W drugiej części tego mini serialu związanego z odkrywaniem "Najdziwniejszej z Polskich Kotlin" spacerujemy prawym brzegiem rzeki Rudy. Oczywiście patrząc na kolor cieczy w korycie jeszcze bardziej utwierdzimy się w przekonaniu, że nie jest ona w tej okolicy godna swojej nazwy.
Na początku z mostu zerkamy na zwałkę budowlaną znajdującą się na lewym brzegu.
Stojąc na moście spoglądamy pod prąd.
Następnie spoglądamy z prądem i coraz bardziej utwierdzamy się w przekonaniu, że Ruda to Szara.
Tym nie mniej na swój sposób tego dnia widoki były nawet urocze. Gdyby nie powiązana z kolorem cieczy atmosfera wszystko było by do przyjęcia.
Lokalnie, tam gdzie poziom cieczy był niski odsłaniały się piaski ze zmarszczkami prądowymi.
W pobliskim parku o charakterze lasu znaleźliśmy różanecznik żółty -
Rhododendron luteum. Był on porażony przez mączniaka - Erysiphe azaleae, w owym czasie dopiero rozpoczynającym inwazję na nasz kraj.
Zwróciliśmy też uwagę na sponiewierane przez owady minujące liście siewek dębu szypułkowego -
Quercus robur.
Ponownie zerkamy w kierunku rzeki. Oto chmiel zwyczajny -
Humulus lupulus.
Idąc dalej mijamy kolejną odsłaniającą się spod cieczy piaszczystą łachę ze zmarszczkami prądowymi. Lewy brzeg jest tutaj wyraźnie podcinany.
Przewrócone drzewo stanowi zaczątek zapory, a właściwie ostrogi regulującej bieg tego cieku a właściwie ścieku.
Teraz spod kurtyny ciemnozielonych liści dębu czerwonego - Quercus rubra widać próg, który powstał z pnia leżącego na całej szerokości koryta.

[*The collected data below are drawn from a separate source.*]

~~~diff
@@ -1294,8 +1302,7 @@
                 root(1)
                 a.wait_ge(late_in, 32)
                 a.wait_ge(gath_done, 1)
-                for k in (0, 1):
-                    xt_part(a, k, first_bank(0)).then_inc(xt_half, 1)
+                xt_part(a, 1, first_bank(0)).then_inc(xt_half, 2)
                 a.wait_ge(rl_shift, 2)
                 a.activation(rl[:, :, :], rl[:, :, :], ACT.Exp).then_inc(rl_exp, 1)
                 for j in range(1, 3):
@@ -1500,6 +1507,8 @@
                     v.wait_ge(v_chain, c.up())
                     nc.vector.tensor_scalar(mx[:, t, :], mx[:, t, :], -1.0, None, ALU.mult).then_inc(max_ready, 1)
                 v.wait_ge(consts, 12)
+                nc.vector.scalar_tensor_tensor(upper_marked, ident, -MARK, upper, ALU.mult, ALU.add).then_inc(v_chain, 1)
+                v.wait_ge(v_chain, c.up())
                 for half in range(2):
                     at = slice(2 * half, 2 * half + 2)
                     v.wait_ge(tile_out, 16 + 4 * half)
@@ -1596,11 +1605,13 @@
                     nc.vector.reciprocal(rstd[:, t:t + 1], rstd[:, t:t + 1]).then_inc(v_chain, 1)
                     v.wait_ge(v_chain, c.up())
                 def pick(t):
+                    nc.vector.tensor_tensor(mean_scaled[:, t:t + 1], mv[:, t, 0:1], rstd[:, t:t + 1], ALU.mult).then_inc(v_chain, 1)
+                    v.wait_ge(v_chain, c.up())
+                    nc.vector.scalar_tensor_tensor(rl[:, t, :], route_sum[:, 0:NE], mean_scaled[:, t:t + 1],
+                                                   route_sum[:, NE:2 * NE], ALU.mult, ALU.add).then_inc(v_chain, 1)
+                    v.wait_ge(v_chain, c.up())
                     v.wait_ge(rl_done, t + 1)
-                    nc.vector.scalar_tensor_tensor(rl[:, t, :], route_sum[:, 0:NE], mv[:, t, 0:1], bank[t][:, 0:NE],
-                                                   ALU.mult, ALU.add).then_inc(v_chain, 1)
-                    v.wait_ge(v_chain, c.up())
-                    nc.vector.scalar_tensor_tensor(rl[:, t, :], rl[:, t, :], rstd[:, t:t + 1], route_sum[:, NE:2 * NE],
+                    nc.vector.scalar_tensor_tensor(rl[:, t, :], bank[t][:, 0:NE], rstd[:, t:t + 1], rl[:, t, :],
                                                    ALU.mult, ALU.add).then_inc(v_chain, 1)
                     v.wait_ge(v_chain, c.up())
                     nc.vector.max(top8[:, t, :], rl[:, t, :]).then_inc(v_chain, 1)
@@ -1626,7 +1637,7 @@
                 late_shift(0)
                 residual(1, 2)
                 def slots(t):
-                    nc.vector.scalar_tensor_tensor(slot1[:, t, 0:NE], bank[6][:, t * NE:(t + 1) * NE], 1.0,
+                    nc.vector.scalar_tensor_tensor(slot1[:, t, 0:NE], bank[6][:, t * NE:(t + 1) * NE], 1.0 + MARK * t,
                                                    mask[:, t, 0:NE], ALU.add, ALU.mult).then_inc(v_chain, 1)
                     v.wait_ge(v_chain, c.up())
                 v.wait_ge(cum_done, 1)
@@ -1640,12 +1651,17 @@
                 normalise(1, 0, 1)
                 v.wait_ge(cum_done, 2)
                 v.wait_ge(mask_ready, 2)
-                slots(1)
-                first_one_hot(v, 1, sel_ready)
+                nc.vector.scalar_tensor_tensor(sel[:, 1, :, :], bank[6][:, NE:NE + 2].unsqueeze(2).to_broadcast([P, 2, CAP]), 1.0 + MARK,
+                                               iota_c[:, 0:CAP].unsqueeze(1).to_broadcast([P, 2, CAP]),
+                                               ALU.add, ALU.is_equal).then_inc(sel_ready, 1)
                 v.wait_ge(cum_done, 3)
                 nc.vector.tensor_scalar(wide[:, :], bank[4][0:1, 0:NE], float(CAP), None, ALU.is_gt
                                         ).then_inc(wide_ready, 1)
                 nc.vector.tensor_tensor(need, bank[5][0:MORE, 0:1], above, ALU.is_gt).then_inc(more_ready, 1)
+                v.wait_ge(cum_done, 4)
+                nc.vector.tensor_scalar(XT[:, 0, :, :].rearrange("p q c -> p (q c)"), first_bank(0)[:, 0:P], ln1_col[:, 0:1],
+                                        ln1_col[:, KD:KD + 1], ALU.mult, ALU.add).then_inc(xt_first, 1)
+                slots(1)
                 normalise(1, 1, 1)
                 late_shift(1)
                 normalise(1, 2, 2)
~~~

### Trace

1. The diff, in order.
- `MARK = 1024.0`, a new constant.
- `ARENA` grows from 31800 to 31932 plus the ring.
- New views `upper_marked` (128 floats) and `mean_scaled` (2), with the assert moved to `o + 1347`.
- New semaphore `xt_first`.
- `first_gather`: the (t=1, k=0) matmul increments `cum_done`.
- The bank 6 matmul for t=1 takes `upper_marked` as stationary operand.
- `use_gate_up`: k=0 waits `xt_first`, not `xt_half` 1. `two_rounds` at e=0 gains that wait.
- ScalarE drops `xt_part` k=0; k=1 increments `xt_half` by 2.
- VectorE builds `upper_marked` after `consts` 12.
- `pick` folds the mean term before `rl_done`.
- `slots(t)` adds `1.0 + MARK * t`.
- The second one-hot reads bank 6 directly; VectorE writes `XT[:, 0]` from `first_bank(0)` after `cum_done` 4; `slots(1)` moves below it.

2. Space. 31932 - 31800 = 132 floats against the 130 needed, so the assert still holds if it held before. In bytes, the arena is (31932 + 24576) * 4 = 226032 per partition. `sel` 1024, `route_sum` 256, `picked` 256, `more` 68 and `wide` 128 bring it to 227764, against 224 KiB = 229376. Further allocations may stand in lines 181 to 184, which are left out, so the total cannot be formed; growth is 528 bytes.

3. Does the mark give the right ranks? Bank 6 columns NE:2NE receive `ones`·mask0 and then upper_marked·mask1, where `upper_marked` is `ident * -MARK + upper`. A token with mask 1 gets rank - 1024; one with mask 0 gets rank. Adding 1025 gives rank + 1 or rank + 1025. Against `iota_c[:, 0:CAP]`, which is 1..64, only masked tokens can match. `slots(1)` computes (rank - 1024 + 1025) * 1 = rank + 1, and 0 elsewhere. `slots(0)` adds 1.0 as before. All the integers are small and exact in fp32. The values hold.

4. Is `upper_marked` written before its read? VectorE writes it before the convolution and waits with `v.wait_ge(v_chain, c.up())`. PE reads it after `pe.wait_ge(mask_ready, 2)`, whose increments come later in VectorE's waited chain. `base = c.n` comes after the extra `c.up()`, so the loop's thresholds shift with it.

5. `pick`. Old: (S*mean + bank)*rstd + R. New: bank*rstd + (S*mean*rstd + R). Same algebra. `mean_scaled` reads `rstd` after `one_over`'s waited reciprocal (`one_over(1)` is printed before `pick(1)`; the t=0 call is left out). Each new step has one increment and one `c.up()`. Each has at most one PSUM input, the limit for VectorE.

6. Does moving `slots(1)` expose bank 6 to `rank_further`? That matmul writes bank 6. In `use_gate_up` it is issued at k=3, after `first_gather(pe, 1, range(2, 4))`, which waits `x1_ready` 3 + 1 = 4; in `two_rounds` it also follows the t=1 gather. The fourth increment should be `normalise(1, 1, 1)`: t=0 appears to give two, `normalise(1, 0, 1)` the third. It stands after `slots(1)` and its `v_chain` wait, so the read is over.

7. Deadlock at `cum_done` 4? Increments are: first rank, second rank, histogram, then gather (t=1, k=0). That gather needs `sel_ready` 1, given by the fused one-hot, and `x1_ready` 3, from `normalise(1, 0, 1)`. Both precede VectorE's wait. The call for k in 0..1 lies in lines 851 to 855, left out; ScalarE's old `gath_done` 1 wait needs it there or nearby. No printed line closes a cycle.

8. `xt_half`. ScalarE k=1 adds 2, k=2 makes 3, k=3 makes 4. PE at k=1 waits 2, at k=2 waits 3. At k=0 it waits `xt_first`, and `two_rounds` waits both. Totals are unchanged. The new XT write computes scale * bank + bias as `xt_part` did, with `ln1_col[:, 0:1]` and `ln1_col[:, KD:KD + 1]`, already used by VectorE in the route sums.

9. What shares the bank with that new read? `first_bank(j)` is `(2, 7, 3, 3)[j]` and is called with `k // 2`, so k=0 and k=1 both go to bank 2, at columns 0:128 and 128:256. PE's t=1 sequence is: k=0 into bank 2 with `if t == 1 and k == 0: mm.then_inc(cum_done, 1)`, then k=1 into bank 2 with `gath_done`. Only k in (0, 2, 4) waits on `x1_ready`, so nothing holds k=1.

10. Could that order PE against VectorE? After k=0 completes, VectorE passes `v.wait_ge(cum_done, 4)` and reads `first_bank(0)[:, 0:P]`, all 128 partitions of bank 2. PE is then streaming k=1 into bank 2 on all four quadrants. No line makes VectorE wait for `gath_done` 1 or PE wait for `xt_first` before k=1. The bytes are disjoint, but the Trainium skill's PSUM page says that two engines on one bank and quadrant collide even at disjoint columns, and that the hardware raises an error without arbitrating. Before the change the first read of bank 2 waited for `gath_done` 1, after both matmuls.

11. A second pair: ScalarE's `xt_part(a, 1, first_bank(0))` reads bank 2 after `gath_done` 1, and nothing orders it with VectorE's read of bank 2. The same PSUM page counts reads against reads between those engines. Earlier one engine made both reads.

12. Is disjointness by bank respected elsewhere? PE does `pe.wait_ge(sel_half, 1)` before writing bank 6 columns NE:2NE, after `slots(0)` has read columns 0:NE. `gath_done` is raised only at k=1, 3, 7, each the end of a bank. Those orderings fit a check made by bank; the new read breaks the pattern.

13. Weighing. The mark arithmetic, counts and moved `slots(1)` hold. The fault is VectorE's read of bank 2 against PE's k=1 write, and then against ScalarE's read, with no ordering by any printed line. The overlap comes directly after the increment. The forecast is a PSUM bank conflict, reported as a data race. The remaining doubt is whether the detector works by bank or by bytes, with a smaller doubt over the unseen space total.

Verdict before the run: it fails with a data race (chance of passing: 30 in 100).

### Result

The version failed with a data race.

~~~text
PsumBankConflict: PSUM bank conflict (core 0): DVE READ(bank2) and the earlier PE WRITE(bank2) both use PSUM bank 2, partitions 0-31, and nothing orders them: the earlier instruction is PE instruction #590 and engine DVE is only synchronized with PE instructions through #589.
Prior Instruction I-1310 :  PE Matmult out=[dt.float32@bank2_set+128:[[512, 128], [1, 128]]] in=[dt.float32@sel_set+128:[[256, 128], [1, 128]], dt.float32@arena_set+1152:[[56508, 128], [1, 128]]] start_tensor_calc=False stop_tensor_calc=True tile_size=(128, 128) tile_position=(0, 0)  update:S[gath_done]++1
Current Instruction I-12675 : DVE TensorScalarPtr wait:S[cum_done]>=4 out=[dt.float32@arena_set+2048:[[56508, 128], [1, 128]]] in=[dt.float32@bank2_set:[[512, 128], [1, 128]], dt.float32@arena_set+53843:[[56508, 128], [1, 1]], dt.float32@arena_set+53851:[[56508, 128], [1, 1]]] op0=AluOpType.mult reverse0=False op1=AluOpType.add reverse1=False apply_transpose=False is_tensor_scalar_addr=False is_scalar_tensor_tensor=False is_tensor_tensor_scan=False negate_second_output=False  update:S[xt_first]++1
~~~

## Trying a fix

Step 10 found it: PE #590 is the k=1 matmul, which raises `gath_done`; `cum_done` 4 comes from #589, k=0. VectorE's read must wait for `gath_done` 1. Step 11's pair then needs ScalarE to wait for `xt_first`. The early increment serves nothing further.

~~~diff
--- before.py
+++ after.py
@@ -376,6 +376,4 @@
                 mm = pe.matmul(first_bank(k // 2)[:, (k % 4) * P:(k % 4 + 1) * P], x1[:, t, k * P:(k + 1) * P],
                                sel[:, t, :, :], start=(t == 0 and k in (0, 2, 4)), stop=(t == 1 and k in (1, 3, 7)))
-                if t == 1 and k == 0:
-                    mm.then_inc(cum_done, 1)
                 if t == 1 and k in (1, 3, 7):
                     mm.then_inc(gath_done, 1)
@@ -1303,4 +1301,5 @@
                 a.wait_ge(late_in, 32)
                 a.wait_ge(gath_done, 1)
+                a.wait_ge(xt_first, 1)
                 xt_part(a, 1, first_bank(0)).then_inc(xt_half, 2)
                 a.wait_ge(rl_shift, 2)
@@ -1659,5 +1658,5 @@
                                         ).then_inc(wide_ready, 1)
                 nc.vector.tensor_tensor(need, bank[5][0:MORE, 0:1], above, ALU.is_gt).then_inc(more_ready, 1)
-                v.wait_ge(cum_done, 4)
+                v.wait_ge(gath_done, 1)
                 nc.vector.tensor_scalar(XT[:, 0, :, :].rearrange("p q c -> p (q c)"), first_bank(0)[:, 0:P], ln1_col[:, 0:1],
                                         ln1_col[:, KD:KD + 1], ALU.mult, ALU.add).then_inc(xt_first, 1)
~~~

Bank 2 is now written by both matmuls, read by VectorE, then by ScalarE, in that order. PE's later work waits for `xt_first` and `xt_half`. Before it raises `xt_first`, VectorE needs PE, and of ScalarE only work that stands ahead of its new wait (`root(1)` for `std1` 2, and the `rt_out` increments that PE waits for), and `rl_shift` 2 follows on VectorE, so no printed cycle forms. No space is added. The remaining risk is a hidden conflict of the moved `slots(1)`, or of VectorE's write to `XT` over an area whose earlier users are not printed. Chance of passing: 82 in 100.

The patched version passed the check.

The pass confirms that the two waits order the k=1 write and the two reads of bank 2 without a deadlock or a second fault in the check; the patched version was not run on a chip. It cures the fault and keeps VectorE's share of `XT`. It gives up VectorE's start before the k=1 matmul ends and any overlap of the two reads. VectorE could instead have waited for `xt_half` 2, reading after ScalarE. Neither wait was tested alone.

W pobliskim lesie, pełniącym rolę parku znajdujemy też okazałe świerki pospolite - Picea abies.
Znacznie dalej nad całym korytem rzeki, wysoko nad jej nurtem leży powalona wierzba krucha - Salix fragilis, która teraz puszcza nowe gałęzie.
Pod tym swoistym mostkiem na dnie leży sporo głazów, być może część składowanego uprzednio gruzu, przez co powstało swoiste bystrze.
Jeszcze raz zerkamy na ten wierzbowy most.
Teraz znajdujemy się ponownie na lewym brzegu Rudy i obchodzimy tutejsze Jezioro Zamkowe, które bardziej przypomina większy staw.
Będąc w tej okolicy zaglądamy również na chwilę do kościoła.
Potem przyglądamy się z zewnątrz jego portalowi.
Na zakończenie udaliśmy się na obiad. Jadąc w kierunku Raciborza wypadło na znajdującą się w Szymocicach gospodę Spyrowka. Teraz ma ona mieszane opinie.
A wracając do naszej wycieczki. Wówczas nie byliśmy zachwyceni. Z drugiej strony sami byliśmy sobie winni, wpadając niezapowiedziani dużą liczącą 16 osób grupą. Dlatego aby dalej nie drążyć tematu - było, minęło - pokazuję rosnący w sąsiedztwie trójbarwny fiołek trójbarwny - Viola tricolor.